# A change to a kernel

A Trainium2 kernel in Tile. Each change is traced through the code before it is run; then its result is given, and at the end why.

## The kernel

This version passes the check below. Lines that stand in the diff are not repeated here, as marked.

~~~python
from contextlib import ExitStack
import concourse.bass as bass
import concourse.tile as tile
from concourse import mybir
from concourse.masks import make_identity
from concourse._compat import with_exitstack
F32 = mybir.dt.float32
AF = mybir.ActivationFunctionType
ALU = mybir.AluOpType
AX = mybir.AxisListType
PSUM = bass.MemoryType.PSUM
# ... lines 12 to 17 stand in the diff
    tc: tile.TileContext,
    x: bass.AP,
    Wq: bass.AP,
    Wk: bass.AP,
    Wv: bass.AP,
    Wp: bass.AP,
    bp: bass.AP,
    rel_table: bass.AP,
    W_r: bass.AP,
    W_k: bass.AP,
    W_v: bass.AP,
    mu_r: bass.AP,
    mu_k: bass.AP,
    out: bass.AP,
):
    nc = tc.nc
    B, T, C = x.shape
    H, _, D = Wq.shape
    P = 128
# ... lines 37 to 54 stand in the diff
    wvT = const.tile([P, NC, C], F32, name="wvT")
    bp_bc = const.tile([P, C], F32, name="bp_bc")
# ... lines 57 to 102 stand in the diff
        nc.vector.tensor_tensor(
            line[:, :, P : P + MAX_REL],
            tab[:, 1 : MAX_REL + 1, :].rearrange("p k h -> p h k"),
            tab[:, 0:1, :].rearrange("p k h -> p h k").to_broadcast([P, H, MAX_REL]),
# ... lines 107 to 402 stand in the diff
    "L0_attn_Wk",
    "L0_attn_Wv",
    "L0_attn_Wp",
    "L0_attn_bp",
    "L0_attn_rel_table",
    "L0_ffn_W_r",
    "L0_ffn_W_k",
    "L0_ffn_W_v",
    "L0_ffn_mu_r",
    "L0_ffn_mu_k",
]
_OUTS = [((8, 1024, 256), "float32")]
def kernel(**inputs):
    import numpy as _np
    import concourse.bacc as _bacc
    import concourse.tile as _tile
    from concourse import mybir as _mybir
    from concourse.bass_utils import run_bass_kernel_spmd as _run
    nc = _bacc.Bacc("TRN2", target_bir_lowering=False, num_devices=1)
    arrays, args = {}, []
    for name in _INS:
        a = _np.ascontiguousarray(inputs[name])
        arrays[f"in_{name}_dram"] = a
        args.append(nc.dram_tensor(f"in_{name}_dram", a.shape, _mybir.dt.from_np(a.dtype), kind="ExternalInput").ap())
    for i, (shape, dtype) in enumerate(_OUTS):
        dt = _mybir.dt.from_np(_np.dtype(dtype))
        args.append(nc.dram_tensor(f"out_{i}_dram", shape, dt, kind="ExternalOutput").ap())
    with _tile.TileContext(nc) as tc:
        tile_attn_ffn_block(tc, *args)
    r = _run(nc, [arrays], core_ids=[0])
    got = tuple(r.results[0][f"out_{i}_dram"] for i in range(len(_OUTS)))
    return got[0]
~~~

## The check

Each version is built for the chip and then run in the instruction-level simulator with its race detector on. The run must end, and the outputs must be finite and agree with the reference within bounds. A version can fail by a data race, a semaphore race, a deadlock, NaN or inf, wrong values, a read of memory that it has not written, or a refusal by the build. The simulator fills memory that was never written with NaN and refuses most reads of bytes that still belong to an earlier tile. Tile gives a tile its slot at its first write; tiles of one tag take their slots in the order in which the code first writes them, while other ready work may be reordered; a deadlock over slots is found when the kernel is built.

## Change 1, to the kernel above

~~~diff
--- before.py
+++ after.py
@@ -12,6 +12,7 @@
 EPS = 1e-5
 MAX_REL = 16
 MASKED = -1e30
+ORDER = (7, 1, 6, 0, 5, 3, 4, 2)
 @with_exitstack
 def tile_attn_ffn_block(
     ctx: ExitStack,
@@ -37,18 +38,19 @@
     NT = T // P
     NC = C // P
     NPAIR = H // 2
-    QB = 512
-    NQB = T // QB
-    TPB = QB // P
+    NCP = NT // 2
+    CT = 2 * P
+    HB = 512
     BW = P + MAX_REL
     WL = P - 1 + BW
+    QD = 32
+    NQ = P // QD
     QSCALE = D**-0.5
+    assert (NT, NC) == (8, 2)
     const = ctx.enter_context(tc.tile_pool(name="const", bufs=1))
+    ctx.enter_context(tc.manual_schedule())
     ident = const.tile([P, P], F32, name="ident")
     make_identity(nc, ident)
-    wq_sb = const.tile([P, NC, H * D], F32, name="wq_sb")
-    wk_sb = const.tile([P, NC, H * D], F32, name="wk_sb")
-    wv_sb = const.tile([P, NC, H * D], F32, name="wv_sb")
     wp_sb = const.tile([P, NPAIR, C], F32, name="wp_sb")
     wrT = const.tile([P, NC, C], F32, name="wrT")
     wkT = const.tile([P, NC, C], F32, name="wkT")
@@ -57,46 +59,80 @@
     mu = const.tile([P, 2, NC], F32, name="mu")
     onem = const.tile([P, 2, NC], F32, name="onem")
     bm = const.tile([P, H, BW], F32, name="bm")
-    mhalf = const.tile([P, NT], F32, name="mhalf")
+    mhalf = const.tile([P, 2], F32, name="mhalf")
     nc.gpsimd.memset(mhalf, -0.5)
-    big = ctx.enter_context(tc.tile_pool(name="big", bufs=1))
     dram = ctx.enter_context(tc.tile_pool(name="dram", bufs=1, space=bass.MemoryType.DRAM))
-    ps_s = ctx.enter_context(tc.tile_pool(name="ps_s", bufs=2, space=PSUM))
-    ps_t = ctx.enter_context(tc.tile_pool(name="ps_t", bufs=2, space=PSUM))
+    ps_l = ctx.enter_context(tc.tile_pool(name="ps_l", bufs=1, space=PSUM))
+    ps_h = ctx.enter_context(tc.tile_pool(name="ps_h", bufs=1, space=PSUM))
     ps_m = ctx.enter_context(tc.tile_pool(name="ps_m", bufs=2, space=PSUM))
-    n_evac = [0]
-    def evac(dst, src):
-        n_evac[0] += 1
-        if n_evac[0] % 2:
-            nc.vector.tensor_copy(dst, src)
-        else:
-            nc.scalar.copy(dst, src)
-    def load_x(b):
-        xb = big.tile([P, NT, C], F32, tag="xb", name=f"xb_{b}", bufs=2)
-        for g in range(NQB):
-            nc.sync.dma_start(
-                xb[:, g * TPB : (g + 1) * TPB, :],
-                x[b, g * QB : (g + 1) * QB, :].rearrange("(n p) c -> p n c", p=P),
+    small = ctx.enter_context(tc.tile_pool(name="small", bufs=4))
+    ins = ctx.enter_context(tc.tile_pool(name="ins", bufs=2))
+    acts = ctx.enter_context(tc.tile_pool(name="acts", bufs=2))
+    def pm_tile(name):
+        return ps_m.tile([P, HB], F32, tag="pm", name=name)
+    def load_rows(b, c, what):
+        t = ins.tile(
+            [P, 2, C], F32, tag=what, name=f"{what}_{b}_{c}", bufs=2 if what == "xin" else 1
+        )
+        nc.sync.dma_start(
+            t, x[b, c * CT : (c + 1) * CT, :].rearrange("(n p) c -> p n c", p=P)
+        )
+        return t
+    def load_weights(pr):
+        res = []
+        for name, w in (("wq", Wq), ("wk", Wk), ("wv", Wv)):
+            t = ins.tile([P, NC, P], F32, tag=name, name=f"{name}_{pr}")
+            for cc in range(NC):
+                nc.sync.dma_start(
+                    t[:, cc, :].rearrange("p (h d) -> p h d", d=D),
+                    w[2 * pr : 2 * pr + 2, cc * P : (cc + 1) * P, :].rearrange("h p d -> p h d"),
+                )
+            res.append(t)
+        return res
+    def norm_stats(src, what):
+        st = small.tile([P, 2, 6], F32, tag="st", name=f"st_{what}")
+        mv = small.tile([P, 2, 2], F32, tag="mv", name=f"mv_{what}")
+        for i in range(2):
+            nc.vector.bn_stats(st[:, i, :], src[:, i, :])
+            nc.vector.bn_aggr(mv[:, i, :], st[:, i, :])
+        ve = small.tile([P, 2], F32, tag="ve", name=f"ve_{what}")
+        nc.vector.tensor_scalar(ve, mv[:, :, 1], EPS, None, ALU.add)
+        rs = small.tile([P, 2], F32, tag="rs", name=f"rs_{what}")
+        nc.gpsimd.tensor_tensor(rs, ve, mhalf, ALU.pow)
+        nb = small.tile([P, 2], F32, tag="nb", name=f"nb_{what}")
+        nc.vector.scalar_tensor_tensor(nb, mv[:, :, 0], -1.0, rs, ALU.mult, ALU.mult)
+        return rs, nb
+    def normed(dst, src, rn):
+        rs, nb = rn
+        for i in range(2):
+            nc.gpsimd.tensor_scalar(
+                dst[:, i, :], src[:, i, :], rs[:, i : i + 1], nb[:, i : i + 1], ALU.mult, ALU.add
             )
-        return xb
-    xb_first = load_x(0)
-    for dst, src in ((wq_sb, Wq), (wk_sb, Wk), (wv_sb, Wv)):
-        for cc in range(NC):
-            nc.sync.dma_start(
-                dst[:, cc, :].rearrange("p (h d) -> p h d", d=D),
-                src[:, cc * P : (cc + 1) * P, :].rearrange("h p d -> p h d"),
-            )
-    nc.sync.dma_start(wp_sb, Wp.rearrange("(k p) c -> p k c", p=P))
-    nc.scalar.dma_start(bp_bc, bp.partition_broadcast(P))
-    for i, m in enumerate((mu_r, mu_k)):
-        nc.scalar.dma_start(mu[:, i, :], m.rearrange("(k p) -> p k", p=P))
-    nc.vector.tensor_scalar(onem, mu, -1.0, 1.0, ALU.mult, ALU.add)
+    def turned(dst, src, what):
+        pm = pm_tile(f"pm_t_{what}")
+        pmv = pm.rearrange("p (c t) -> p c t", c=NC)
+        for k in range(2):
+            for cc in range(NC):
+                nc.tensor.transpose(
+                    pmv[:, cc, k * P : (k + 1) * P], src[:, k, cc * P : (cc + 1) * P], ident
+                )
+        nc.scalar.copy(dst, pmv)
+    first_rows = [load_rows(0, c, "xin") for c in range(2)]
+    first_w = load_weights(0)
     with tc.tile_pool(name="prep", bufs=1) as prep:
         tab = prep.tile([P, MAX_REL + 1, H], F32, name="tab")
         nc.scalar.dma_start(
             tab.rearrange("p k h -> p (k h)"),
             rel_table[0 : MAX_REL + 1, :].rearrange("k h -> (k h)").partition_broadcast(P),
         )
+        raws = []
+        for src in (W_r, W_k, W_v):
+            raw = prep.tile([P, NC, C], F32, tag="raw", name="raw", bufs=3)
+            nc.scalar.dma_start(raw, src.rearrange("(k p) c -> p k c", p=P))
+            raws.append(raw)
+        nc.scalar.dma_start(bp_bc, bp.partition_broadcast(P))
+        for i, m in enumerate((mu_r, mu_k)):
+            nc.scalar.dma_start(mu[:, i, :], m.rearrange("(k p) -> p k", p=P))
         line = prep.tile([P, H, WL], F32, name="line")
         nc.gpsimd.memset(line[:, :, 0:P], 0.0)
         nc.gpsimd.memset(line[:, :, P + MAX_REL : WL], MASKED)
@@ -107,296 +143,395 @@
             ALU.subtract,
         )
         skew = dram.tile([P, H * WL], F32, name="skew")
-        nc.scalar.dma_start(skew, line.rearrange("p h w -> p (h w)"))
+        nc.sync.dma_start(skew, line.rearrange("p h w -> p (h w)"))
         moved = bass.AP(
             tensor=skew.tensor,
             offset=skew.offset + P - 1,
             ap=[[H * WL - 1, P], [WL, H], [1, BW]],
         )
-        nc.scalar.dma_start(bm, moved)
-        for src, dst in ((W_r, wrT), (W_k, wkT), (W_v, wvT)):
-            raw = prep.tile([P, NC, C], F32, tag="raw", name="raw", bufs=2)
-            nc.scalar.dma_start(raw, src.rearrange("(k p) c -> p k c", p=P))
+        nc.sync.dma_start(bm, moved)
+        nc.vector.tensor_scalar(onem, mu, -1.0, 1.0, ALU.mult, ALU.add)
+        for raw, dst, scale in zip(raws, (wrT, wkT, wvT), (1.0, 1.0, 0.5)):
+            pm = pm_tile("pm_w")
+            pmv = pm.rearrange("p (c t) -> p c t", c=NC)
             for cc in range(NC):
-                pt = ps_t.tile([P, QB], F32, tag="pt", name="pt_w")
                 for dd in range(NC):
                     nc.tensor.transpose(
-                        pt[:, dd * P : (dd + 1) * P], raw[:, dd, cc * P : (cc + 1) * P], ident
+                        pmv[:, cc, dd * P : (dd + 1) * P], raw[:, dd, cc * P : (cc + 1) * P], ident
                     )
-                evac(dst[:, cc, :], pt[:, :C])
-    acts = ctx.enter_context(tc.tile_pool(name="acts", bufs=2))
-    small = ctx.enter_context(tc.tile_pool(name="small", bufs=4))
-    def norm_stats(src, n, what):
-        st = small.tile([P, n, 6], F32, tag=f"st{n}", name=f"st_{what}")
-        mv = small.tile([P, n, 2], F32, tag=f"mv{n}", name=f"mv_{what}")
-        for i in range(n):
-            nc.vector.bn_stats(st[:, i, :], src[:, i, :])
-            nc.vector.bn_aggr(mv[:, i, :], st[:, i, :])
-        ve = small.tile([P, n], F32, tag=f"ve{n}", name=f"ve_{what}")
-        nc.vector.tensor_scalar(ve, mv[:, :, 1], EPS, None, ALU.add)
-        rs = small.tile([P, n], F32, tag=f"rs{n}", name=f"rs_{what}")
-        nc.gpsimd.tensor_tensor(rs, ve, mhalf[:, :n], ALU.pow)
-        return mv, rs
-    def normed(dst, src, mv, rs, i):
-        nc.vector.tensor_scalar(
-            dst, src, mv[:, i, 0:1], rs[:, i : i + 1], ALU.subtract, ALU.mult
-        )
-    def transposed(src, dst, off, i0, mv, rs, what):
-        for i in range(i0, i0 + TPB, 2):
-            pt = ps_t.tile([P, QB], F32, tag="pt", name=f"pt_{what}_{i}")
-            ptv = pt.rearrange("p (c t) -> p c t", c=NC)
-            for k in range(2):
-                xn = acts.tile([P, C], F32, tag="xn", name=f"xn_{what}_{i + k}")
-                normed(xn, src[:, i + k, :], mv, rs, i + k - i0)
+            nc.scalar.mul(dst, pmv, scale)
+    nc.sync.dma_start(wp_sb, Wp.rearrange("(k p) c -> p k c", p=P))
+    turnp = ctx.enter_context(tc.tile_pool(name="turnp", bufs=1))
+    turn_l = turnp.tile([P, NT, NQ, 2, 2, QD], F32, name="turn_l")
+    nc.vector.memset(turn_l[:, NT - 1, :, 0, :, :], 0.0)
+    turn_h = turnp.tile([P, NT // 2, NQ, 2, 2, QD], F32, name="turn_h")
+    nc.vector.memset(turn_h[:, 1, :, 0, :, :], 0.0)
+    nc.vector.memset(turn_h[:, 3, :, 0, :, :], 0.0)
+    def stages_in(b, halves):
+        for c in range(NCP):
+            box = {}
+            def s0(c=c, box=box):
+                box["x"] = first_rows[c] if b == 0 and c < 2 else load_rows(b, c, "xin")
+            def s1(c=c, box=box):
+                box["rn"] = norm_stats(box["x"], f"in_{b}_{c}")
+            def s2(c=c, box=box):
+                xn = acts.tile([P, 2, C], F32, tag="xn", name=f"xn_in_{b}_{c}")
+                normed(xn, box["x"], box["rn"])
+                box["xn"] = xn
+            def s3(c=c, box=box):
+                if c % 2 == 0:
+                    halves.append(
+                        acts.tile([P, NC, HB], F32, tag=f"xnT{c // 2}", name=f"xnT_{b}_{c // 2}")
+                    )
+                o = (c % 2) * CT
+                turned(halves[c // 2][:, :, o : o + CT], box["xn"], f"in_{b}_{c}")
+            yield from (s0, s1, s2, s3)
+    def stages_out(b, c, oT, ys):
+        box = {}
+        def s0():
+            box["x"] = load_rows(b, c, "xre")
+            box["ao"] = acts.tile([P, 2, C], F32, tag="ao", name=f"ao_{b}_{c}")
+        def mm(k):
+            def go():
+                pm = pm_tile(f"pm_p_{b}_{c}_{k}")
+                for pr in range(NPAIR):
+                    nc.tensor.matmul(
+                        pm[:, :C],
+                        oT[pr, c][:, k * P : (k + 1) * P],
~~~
———
What is needed: Extract from the data every line where "halves" shows up.

Result of this exercise:
+    def stages_in(b, halves):
+                    halves.append(
+                turned(halves[c // 2][:, :, o : o + CT], box["xn"], f"in_{b}_{c}")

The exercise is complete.